PH: A good portion of your book is taken up with dissenters -- the abolitionists, Elizabeth Cady Stanton, Mormons, freethinkers, and progressive intellectuals in the twentieth century. Time after time, they get beaten down by the moral establishment, yet in the end they more or less triumphed in crafting a new definition of religious freedom. Can you give us briefly one example of how you use dissenters in your book, and how they confronted and, over time, whittled away at the foundations of the moral establishment?
DS: Of all the people I talk about, my favorite is Elizabeth Cady Stanton. As most of your readers know, Stanton was a radical women’s rights activist who argued that the subservient place of women in law grew out of a Christian patriarchy. To make way for the emancipation of women, Stanton was relentless in her criticism of the connection of Christianity to law. According to her opponents, women’s liberation would entail societal degradation, because treating a woman as an individual before the law would undermine the institution of the family, the mechanism for inculcating morals in society. As a result, Christian proponents of the moral establishment placed the obligations of society over the desires of individual women such as Stanton. By contrast, Stanton placed the individual above society. She argued that laws too often required that the individual—especially the female individual—to be “sacrificed to the highest good of society,” which was the fundamental error of the moral establishment. She claimed instead that a society could not suppress the individual and still uphold the highest social good. Only when individuals possessed full freedom would the possibilities of a society be realized.
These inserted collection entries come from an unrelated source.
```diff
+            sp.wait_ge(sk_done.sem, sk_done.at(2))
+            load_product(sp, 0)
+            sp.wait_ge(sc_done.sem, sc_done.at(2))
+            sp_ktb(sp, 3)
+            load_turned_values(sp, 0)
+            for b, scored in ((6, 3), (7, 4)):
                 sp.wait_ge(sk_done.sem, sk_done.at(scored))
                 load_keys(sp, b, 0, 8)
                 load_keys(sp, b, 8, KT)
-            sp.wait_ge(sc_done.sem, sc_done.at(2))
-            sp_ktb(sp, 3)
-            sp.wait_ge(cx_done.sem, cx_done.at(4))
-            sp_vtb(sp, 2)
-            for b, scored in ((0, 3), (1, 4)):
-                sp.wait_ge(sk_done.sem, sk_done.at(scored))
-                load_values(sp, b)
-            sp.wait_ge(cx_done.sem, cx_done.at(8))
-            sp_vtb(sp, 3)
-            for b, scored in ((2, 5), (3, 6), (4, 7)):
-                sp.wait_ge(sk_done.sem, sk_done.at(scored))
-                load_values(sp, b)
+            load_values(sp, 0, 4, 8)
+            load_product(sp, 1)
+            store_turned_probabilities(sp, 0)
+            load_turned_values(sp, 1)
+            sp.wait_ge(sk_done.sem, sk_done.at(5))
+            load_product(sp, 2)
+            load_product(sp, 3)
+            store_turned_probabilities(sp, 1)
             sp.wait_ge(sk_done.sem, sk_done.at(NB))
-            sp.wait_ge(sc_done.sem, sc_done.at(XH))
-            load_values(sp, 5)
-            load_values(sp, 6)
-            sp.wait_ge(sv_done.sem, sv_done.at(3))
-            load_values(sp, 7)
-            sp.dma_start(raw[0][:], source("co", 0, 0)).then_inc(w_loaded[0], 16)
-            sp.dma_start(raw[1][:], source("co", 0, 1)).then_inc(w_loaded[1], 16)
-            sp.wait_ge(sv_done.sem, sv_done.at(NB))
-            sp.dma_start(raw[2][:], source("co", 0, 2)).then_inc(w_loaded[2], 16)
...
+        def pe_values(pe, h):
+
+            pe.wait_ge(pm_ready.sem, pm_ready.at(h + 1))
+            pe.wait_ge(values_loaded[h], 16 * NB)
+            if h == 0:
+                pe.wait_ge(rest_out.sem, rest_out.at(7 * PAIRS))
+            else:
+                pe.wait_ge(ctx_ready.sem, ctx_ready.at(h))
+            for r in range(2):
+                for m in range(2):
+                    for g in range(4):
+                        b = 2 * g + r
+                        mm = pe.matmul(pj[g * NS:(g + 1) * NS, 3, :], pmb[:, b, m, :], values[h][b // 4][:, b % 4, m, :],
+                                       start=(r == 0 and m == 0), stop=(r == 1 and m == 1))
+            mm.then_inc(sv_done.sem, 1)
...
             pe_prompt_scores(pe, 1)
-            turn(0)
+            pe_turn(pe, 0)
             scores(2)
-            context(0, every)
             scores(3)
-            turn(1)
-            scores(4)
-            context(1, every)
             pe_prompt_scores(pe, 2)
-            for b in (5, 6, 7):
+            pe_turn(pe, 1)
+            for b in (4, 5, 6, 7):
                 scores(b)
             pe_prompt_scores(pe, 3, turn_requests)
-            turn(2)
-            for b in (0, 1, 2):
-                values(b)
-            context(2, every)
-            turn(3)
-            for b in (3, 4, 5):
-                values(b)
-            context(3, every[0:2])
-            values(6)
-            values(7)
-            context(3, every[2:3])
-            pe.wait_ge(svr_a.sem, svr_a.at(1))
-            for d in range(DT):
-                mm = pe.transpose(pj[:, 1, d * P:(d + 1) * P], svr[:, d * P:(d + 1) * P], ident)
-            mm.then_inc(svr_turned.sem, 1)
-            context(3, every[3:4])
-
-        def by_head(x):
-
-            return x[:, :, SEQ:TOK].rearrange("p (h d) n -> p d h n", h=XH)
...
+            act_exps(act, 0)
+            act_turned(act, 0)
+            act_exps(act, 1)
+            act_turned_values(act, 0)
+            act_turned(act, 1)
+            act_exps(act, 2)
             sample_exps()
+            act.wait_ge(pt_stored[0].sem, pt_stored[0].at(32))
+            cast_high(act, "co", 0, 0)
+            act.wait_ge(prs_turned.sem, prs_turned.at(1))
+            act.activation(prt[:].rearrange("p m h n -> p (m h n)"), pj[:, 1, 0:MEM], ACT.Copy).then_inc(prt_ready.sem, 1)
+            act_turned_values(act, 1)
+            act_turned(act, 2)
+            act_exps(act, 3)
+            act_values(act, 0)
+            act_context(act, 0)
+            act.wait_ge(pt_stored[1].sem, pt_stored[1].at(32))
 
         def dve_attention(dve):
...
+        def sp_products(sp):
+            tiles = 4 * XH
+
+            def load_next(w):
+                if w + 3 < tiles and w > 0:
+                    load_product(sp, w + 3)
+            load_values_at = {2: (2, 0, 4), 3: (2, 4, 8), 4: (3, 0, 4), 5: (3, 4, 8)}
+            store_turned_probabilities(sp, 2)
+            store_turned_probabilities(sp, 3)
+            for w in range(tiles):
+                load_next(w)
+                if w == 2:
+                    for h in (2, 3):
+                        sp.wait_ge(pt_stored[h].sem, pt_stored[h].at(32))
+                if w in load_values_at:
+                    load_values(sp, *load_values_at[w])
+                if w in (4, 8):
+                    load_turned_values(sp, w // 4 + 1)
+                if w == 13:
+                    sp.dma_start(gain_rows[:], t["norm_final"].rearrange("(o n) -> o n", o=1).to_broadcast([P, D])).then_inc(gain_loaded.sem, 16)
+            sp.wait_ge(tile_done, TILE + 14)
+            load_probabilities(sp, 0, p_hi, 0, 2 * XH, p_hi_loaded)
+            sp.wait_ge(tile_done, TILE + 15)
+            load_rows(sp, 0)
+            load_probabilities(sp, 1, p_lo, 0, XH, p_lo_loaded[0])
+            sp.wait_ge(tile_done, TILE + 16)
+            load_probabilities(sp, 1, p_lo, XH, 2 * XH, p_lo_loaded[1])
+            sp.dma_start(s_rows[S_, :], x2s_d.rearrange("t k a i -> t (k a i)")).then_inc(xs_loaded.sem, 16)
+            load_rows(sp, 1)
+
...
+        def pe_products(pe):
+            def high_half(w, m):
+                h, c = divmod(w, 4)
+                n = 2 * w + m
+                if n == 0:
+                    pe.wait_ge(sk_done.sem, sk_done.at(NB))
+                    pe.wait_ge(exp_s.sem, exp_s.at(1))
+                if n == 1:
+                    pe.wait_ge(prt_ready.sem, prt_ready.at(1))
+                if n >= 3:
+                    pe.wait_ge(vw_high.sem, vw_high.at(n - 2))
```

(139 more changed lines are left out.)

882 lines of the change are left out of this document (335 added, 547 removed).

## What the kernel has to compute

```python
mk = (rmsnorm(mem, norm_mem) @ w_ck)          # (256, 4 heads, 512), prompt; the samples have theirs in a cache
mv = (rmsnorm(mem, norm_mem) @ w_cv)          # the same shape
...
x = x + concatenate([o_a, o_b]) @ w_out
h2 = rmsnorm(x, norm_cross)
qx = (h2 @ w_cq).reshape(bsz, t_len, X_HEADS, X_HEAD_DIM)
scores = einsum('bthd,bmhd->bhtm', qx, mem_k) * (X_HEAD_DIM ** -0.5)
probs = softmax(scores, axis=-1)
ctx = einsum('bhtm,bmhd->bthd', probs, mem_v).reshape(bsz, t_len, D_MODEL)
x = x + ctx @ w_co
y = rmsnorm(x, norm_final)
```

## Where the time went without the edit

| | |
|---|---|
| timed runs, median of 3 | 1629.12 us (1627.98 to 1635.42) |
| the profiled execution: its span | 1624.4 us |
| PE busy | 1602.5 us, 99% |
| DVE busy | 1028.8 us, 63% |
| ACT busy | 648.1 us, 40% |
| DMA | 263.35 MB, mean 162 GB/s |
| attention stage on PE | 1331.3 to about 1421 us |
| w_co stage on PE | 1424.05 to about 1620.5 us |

Stanton laid out the basic question in the debate, which was: which is most basic, the society or the individual? This claim about the importance of the individual and of individual rights in a liberal, democratic society circulated among the many dissenters to the moral establishment in the nineteenth century. But the notion did not finally triumph until the twentieth century, through progressive intellectuals, such as Herbert Croly and Walter Lippmann, and liberal legal theorists, such as Louis Brandeis, who used the Court to enforce individual rights.
PH: You hit liberal justices pretty hard for misusing history, particularly in claiming a strict separationist position on the First Amendment that basically never really existed. In other words, since the "wall of separation" is basically a historical myth, it is a bad idea to use that myth in reasoning in legal cases. How do you think those on the center/left of the spectrum should view your history of the moral establishment in making arguments favorable to their position? Is this akin to Brown v. Board –acknowledge crimes against freedom committed in the past, including by the Court, and just say we need a completely different model than that?
DS: Yes, that’s exactly right. Using bad history does not help public debate and it does not make stable law. Liberals should acknowledge that the past did not feature a harmonious arrangement of freedom that sprang from the minds of Jefferson and Madison. By reframing their arguments away from that bad history, I actually think liberals would strengthen their own position because the most powerful argument for liberal jurisprudence is historical. It goes something like this: Once upon a time, the individual was subject to religious oppression that used the apparatus of the state. But then the Supreme Court realized that the Bill of Rights, which defines the rights of American citizens, should apply to the states because the states were infringing upon the rights of the individual guaranteed by the Fourteenth Amendment. As the Supreme Court began applying the Bill of Rights to the states, it made a host of questionable historical arguments. But it did so for a still legitimate purpose that is now under attack by religious partisans in the present. The Court sought to free the individual from oppression in order to make the United States into a liberal democracy. We can uphold those rulings while not repeating the same bad history, because acknowledging past Protestant power helps to show why the liberal jurisprudence is necessary.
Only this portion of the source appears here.